Cancer and the immune system

cancer and the immune systemThe immune system attacks and eliminates not only bacteria and other foreign substances but also cancer cells. A cancer cell is a cell not strange, it is a cell whose biological function has been altered so that does not meet the body’s normal mechanisms that control the growth and reproduction of it. The abnormal cells can continue to grow, turning into cancer.

In the immune system, a large part of the body’s defense against cancer is carried out directly by cells, rather than by antibodies circulating in the blood. For example, the presence of tumor antigens on cancer cells can activate certain white blood cells (lymphocytes and in a much lesser degree, monocytes) which perform an immune surveillance seeking and destroying cancer cells.

The primary role of the immune system to control the development of a cancer cell is exemplified by a startling statistic: Cancer is 100 times more likely to occur in people who take drugs that suppress the immune system (eg, because of transplant of an organ or a rheumatic disease) than in those with normal immune systems.

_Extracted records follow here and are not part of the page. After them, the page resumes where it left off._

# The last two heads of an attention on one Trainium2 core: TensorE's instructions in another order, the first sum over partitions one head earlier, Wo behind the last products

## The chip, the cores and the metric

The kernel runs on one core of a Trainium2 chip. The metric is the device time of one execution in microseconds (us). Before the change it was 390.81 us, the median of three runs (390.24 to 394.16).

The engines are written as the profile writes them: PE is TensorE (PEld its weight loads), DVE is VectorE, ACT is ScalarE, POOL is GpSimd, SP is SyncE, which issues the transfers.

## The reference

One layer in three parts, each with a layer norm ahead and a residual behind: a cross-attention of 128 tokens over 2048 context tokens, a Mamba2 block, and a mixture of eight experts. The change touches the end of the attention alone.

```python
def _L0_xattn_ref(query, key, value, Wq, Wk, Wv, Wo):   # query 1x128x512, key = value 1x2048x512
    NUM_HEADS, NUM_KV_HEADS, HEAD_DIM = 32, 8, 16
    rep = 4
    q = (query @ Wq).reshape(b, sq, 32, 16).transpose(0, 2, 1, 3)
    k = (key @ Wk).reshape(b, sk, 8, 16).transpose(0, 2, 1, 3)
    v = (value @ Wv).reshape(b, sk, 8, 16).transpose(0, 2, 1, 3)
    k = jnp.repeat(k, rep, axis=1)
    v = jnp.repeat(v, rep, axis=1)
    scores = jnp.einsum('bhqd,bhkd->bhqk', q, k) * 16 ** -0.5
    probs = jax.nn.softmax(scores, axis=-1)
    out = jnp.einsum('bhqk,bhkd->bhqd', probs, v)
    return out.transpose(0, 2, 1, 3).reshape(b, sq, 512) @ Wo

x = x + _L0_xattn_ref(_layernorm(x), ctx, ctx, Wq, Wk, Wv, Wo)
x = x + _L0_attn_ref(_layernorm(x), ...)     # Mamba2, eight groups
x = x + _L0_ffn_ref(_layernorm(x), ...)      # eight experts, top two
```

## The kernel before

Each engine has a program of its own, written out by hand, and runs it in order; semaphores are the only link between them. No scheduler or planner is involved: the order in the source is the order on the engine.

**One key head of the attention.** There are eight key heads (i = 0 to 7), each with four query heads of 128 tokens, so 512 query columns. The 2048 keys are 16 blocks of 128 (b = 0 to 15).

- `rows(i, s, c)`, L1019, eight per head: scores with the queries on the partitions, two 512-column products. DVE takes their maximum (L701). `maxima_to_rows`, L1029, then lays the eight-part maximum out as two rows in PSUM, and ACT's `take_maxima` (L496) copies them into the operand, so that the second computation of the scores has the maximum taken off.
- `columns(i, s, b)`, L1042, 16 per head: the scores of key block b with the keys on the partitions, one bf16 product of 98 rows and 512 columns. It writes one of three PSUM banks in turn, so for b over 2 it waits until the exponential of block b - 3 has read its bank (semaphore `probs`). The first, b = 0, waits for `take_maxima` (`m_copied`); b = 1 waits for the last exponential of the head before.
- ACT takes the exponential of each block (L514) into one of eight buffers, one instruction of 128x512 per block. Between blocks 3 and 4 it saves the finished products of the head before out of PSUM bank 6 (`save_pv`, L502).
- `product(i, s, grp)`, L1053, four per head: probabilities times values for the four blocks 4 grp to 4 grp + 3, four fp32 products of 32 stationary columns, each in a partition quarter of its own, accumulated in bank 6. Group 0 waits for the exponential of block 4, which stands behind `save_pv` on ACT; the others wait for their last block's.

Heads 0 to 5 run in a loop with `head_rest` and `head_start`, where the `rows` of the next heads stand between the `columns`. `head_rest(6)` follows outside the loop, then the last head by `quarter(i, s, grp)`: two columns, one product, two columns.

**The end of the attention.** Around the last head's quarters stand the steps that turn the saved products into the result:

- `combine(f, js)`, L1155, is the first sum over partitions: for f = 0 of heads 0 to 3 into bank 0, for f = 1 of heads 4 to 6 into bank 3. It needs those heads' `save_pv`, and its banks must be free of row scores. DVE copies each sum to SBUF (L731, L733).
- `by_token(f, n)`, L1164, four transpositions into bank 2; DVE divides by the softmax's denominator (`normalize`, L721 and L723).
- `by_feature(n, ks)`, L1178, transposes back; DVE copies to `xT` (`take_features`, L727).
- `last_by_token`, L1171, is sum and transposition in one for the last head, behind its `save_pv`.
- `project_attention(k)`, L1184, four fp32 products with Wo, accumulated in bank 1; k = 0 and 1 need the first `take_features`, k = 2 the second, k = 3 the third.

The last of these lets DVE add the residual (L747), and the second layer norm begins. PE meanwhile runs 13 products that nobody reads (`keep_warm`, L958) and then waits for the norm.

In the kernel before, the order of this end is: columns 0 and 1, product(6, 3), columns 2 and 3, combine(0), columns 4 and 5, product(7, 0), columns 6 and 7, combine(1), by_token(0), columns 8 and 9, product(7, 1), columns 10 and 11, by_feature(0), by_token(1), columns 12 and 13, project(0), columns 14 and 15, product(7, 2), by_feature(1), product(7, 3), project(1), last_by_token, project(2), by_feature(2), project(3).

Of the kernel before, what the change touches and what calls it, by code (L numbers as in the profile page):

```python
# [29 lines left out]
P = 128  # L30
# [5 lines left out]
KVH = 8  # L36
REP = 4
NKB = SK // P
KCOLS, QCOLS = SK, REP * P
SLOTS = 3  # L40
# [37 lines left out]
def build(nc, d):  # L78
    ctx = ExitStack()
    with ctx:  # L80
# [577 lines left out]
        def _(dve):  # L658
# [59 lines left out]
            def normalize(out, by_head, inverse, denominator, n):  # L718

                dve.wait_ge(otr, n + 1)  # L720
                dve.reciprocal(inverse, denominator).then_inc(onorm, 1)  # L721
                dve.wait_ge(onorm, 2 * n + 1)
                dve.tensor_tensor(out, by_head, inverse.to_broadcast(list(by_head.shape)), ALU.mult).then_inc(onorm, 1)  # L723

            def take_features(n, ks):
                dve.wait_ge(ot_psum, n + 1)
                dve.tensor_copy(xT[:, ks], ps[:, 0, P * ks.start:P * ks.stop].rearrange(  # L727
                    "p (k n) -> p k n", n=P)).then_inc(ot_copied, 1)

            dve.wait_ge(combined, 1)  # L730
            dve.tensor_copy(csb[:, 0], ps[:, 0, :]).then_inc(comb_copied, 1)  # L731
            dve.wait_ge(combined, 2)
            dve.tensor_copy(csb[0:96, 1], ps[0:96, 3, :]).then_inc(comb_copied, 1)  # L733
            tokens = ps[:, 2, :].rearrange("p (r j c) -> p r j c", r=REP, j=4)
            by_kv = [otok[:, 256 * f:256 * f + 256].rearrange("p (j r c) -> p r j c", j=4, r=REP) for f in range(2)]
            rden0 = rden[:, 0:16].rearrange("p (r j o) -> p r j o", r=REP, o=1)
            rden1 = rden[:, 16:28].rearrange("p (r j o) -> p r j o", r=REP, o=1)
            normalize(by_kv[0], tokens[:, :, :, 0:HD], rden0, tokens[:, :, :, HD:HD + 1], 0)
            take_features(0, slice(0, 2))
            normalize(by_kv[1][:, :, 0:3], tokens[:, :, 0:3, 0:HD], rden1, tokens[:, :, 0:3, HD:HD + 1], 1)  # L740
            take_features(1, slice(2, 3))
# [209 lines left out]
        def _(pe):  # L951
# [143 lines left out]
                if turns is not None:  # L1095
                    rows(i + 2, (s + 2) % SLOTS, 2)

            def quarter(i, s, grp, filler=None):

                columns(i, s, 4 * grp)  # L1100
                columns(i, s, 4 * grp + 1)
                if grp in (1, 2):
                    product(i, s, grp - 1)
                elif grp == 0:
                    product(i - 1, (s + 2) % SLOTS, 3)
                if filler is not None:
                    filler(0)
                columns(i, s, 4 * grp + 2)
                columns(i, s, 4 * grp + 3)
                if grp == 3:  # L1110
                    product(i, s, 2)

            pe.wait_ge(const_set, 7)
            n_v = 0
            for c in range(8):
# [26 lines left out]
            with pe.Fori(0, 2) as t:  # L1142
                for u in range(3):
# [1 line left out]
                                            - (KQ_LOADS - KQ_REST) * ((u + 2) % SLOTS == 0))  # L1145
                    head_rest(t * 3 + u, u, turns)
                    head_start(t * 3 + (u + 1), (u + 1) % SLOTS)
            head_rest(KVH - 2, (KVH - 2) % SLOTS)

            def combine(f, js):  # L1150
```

Also, sometimes a transplanted organ is a cancer that was not diagnosed before transplantation. The cancer could have been growing very slowly or may not have grown at all in the donor organ. However, it begins to grow and spread rapidly in the transplant patient, whose immune system is nullified by the drugs supplied to protect the transplant. In general, when drugs that decrease the immune response are suspended, the transplanted organ is rejected and transplanted cancer is also destroyed.